Countering bias can take many forms. The honors you win are one way to add weight to your bio and add to your status. It’s an outside voice saying that you’re great, which is more credible than the “about” section on your website. Receiving awards, like being one of the world’s top 10 fastest-growing women-owned companies, isn’t just prestigious; it helps build the company’s credibility. “I’m incredibly proud.”

Madhani joined the Women Presidents Organization Zenith group for businesses that gross over $50 million annually. These groups meet annually to share business expertise and experience in a confidential setting with a professionally trained facilitator. It’s a place to discuss the unique challenges women face and how to address them with women who have been there and done that.
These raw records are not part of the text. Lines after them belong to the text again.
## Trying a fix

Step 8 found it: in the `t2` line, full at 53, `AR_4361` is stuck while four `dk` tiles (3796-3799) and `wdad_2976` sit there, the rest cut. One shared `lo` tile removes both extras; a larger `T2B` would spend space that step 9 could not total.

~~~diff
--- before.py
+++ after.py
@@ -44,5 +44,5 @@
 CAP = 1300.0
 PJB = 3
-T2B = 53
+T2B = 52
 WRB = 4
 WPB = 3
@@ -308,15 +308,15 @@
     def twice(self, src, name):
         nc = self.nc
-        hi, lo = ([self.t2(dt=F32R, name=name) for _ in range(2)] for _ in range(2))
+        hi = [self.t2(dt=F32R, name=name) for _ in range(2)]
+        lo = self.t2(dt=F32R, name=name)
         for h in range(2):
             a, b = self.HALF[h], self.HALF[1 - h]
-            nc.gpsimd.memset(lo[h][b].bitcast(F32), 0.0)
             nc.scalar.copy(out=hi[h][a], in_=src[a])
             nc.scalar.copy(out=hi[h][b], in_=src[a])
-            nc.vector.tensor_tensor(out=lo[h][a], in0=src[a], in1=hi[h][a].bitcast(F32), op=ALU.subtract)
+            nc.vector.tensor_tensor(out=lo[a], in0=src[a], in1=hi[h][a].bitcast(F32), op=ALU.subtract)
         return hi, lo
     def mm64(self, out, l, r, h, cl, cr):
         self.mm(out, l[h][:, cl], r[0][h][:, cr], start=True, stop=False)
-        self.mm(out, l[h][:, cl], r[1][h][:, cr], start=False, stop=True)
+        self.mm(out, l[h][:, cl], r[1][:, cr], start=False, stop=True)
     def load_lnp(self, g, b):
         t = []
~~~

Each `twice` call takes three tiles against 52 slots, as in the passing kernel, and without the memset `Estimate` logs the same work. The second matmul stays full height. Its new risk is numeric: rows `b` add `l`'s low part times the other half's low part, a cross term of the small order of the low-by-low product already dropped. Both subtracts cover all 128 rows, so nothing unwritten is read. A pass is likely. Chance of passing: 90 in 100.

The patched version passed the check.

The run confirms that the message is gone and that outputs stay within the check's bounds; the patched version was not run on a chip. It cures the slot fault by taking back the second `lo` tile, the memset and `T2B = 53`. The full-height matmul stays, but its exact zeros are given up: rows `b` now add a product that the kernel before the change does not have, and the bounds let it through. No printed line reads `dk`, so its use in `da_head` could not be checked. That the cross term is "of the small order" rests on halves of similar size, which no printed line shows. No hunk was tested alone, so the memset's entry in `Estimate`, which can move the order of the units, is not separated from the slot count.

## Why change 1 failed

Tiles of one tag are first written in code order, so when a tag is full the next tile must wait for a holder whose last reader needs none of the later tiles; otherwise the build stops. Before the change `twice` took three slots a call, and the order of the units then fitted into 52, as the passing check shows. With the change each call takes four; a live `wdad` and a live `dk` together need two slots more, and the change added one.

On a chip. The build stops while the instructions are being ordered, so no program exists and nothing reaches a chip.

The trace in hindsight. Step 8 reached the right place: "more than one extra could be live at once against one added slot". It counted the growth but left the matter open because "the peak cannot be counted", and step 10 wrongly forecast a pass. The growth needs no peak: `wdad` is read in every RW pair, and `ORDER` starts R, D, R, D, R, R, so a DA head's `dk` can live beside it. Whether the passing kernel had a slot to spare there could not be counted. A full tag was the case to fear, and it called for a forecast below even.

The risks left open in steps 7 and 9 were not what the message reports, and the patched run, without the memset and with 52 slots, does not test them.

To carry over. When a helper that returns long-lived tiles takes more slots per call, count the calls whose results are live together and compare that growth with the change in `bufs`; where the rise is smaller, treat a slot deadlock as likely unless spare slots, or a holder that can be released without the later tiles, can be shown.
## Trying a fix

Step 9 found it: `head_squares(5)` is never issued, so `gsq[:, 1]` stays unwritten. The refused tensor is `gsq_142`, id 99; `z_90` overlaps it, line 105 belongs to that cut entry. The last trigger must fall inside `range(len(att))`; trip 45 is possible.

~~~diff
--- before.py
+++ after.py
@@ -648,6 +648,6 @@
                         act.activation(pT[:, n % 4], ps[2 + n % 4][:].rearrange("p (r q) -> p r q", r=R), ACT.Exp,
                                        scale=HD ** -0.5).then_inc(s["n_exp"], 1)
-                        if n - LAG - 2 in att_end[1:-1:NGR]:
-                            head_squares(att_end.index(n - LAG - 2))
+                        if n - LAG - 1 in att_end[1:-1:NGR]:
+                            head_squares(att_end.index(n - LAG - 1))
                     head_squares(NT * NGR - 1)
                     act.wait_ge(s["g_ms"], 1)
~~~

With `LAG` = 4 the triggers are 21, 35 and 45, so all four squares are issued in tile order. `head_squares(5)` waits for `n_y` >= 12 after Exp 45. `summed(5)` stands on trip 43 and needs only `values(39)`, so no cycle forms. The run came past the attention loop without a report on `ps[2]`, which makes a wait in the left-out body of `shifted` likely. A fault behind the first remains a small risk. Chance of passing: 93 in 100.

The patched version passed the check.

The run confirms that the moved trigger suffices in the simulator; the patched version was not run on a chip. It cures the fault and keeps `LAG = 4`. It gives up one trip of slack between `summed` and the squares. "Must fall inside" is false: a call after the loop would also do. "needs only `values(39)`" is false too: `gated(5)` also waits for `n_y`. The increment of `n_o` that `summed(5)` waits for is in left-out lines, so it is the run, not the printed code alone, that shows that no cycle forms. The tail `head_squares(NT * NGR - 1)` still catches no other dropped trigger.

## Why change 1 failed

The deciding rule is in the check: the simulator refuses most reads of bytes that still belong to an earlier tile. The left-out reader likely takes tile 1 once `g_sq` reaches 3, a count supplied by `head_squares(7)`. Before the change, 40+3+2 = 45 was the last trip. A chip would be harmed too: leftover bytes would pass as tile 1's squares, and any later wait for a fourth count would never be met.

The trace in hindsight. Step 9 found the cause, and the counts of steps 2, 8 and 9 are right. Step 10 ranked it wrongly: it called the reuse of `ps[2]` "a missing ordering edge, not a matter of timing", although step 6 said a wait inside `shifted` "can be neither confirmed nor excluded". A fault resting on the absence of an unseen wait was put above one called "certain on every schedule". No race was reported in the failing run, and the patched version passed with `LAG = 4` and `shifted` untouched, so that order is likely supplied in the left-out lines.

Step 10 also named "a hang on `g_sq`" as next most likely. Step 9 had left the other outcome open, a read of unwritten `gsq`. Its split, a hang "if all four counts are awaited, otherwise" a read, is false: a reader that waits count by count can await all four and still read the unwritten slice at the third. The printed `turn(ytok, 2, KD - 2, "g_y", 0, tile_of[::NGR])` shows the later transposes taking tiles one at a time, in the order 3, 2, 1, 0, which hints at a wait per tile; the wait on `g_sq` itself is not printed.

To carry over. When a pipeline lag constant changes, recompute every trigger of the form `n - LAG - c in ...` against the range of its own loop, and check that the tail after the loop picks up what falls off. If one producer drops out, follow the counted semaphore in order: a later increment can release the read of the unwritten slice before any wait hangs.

“Entrepreneurship is difficult, and it can be lonely,” said Madhani. “There are so many ups and downs. You need a community that can support you with strategic advice and emotional support.”

This past March, Stax raised $245 million for its all-in-one payment platform from Greater Sum Ventures (GSV), HarbourVest Partners, and Blue Star Innovation Partners, all of which have long invested in the payments industry and will serve as strategic partners to Stax. It also achieved unicorn status, a privately held startup company valued at over $1 billion.

What character traits help you carry on in the face of adversity?